● **To do**
Every line below that holds the string "lines" should be copied.

● **Data listing**
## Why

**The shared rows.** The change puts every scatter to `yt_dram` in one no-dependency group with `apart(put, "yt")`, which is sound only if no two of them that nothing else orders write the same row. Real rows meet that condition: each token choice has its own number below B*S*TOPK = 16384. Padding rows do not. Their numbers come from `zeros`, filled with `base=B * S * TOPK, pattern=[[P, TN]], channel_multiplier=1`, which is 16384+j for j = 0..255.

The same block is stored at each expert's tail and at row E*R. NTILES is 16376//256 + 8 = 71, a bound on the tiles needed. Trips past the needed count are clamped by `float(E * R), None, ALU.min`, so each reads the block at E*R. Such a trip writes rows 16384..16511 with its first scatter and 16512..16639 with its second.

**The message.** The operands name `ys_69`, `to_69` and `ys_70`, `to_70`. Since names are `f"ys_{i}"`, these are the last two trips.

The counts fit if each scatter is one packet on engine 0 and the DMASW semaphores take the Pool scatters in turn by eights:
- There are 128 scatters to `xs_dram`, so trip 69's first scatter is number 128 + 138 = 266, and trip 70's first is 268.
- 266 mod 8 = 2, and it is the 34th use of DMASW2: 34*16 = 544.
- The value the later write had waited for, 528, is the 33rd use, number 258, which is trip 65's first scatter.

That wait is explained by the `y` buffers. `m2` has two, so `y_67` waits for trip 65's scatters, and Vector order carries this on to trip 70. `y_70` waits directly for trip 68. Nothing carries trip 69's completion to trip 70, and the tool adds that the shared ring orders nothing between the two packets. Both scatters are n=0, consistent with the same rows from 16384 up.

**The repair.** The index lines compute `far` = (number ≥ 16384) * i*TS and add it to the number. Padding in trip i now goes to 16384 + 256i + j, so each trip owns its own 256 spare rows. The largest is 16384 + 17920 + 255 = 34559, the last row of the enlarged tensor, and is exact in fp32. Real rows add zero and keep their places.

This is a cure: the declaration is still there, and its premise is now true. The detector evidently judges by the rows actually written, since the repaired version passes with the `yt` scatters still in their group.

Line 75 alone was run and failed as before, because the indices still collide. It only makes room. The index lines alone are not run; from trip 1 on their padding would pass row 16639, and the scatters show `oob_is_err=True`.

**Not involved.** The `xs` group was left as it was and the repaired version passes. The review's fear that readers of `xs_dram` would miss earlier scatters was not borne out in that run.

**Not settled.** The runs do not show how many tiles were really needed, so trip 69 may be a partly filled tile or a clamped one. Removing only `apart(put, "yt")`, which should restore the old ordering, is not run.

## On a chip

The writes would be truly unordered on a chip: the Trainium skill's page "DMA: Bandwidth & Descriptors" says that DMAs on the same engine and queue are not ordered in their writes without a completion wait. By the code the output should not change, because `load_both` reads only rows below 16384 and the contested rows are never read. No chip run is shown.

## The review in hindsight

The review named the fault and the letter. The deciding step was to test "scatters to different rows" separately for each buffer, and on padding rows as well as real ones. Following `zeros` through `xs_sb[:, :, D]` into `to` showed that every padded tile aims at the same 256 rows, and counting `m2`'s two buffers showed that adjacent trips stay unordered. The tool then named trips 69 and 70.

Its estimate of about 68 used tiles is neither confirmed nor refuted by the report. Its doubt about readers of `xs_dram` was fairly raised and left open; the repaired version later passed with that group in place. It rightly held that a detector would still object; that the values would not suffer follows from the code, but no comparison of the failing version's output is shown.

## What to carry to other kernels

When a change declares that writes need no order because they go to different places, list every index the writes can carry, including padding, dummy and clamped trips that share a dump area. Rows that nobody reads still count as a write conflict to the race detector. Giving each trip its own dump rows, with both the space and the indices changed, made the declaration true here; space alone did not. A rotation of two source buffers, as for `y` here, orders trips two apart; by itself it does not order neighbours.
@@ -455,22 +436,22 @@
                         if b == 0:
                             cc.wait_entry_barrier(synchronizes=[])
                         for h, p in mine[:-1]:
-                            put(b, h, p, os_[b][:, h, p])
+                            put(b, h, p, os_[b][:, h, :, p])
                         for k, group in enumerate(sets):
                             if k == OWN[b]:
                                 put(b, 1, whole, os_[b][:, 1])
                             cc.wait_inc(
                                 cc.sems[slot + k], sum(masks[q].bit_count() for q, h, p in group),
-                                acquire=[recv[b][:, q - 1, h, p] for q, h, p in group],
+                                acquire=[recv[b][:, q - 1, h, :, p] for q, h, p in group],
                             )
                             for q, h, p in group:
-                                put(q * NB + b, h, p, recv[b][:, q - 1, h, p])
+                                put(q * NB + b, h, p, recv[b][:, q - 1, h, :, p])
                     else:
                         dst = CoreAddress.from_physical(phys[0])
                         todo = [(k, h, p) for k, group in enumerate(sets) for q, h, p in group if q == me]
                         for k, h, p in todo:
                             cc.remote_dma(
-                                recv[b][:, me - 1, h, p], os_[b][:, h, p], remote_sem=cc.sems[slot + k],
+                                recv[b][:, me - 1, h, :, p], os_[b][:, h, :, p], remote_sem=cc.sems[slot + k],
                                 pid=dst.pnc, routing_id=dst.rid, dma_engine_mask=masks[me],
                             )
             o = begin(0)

● **Written answer**
**The repair.** The index lines compute `far` = (number ≥ 16384) * i*TS and add it to the number. Padding in trip i now goes to 16384 + 256i + j, so each trip owns its own 256 spare rows. The largest is 16384 + 17920 + 255 = 34559, the last row of the enlarged tensor, and is exact in fp32. Real rows add zero and keep their places.
Line 75 alone was run and failed as before, because the indices still collide. It only makes room. The index lines alone are not run; from trip 1 on their padding would pass row 16639, and the scatters show `oob_is_err=True`.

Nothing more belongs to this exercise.